Of all the lines below, return only those starting with the line holding "sp.wait_ge(q_added[x], i + 1)" and going on through the line holding "pe.wait_ge(pT_done[c], n)", exactly as written.

--------------------

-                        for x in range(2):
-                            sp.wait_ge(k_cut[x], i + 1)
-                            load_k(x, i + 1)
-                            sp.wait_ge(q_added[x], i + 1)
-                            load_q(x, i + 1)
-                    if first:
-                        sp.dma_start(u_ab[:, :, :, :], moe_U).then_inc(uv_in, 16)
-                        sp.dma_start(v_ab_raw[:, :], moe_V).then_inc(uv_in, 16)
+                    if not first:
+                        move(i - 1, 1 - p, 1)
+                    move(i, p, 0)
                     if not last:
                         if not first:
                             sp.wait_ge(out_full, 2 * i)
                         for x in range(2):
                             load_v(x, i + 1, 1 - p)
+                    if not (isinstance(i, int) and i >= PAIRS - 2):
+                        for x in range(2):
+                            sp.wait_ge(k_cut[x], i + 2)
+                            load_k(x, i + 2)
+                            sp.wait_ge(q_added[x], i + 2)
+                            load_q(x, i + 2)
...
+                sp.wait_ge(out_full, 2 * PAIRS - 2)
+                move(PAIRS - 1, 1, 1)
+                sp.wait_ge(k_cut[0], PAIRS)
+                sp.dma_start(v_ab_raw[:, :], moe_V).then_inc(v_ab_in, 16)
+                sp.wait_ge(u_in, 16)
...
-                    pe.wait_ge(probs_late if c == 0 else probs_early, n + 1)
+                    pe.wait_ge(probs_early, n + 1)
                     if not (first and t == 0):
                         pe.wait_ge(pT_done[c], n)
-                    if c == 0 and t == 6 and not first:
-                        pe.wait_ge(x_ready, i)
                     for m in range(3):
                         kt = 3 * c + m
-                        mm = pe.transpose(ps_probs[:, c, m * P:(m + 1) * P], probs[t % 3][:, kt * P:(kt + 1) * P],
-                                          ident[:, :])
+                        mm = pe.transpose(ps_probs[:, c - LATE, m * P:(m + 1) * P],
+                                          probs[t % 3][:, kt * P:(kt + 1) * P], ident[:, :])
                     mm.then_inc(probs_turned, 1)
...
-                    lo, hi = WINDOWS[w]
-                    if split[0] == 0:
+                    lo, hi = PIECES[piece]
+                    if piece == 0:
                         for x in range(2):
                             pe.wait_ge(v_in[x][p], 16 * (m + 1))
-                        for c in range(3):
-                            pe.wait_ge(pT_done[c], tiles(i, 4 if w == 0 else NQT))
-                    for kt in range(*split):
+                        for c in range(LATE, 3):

--------------------

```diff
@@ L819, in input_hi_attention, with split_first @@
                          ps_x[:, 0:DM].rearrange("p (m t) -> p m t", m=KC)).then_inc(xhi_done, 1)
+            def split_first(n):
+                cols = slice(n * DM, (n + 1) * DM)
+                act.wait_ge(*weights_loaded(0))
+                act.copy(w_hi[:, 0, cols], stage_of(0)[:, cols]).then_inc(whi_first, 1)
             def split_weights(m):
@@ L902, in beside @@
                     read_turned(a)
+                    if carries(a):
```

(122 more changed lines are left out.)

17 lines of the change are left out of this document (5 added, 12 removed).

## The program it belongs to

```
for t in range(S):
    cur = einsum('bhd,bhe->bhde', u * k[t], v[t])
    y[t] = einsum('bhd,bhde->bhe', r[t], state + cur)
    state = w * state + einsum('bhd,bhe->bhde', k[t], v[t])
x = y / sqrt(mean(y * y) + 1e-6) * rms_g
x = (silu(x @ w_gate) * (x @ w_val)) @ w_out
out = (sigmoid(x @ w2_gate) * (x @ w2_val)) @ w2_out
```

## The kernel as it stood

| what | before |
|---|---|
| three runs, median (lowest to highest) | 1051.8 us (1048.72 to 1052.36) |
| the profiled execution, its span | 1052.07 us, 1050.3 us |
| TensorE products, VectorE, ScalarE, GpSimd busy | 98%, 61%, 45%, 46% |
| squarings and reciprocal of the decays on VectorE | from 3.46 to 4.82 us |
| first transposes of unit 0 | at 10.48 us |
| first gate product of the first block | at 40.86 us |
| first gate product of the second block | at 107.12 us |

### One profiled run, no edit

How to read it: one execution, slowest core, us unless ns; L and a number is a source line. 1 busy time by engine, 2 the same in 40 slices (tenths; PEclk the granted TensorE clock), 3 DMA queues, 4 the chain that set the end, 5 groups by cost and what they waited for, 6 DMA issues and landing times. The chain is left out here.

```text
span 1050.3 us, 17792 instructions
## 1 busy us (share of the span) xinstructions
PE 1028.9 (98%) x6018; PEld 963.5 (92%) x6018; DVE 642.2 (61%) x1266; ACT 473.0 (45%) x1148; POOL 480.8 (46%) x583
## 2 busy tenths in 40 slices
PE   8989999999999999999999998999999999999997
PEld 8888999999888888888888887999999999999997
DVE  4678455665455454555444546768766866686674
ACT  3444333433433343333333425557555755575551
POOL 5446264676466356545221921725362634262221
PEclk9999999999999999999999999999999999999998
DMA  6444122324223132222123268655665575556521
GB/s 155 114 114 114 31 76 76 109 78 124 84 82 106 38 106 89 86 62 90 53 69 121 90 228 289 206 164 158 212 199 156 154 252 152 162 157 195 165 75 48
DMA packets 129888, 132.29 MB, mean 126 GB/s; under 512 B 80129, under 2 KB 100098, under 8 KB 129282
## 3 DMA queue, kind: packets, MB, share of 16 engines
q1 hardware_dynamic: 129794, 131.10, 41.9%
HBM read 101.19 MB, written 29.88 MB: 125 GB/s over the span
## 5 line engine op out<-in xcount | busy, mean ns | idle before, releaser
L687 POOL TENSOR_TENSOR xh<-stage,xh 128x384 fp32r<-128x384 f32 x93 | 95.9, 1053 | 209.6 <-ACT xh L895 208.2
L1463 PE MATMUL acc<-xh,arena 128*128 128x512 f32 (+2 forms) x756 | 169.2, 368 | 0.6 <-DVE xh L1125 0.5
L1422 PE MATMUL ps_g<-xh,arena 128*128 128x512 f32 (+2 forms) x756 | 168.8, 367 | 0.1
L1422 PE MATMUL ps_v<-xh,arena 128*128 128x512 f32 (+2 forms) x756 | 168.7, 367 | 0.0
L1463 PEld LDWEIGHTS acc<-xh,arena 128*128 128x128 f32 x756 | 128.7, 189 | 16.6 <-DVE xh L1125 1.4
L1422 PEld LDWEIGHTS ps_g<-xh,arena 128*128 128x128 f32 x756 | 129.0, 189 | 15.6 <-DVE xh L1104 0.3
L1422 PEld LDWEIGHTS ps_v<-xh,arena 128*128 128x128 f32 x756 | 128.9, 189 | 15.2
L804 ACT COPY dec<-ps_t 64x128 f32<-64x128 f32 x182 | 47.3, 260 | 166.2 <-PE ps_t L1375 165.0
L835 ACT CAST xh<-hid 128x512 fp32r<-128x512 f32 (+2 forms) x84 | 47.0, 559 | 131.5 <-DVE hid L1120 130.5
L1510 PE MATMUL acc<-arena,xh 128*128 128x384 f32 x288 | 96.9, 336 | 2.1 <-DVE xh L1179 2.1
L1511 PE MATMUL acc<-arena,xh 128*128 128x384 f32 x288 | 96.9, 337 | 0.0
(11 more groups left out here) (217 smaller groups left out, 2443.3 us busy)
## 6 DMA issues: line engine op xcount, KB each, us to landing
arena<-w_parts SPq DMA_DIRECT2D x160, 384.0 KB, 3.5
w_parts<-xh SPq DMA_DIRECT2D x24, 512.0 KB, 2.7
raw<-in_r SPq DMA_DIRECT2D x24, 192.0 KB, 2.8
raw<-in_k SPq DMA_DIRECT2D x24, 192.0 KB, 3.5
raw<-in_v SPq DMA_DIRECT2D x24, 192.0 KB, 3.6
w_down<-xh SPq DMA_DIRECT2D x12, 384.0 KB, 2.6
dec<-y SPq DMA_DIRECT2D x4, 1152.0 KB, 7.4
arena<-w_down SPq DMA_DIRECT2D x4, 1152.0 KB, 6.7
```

--------------------

# EXERCISE RESULT
-                            sp.wait_ge(q_added[x], i + 1)
-                            load_q(x, i + 1)
-                    if first:
-                        sp.dma_start(u_ab[:, :, :, :], moe_U).then_inc(uv_in, 16)
-                        sp.dma_start(v_ab_raw[:, :], moe_V).then_inc(uv_in, 16)
+                    if not first:
+                        move(i - 1, 1 - p, 1)
+                    move(i, p, 0)
                     if not last:
                         if not first:
                             sp.wait_ge(out_full, 2 * i)
                         for x in range(2):
                             load_v(x, i + 1, 1 - p)
+                    if not (isinstance(i, int) and i >= PAIRS - 2):
+                        for x in range(2):
+                            sp.wait_ge(k_cut[x], i + 2)
+                            load_k(x, i + 2)
+                            sp.wait_ge(q_added[x], i + 2)
+                            load_q(x, i + 2)
...
+                sp.wait_ge(out_full, 2 * PAIRS - 2)
+                move(PAIRS - 1, 1, 1)
+                sp.wait_ge(k_cut[0], PAIRS)
+                sp.dma_start(v_ab_raw[:, :], moe_V).then_inc(v_ab_in, 16)
+                sp.wait_ge(u_in, 16)
...
-                    pe.wait_ge(probs_late if c == 0 else probs_early, n + 1)
+                    pe.wait_ge(probs_early, n + 1)
                     if not (first and t == 0):
                         pe.wait_ge(pT_done[c], n)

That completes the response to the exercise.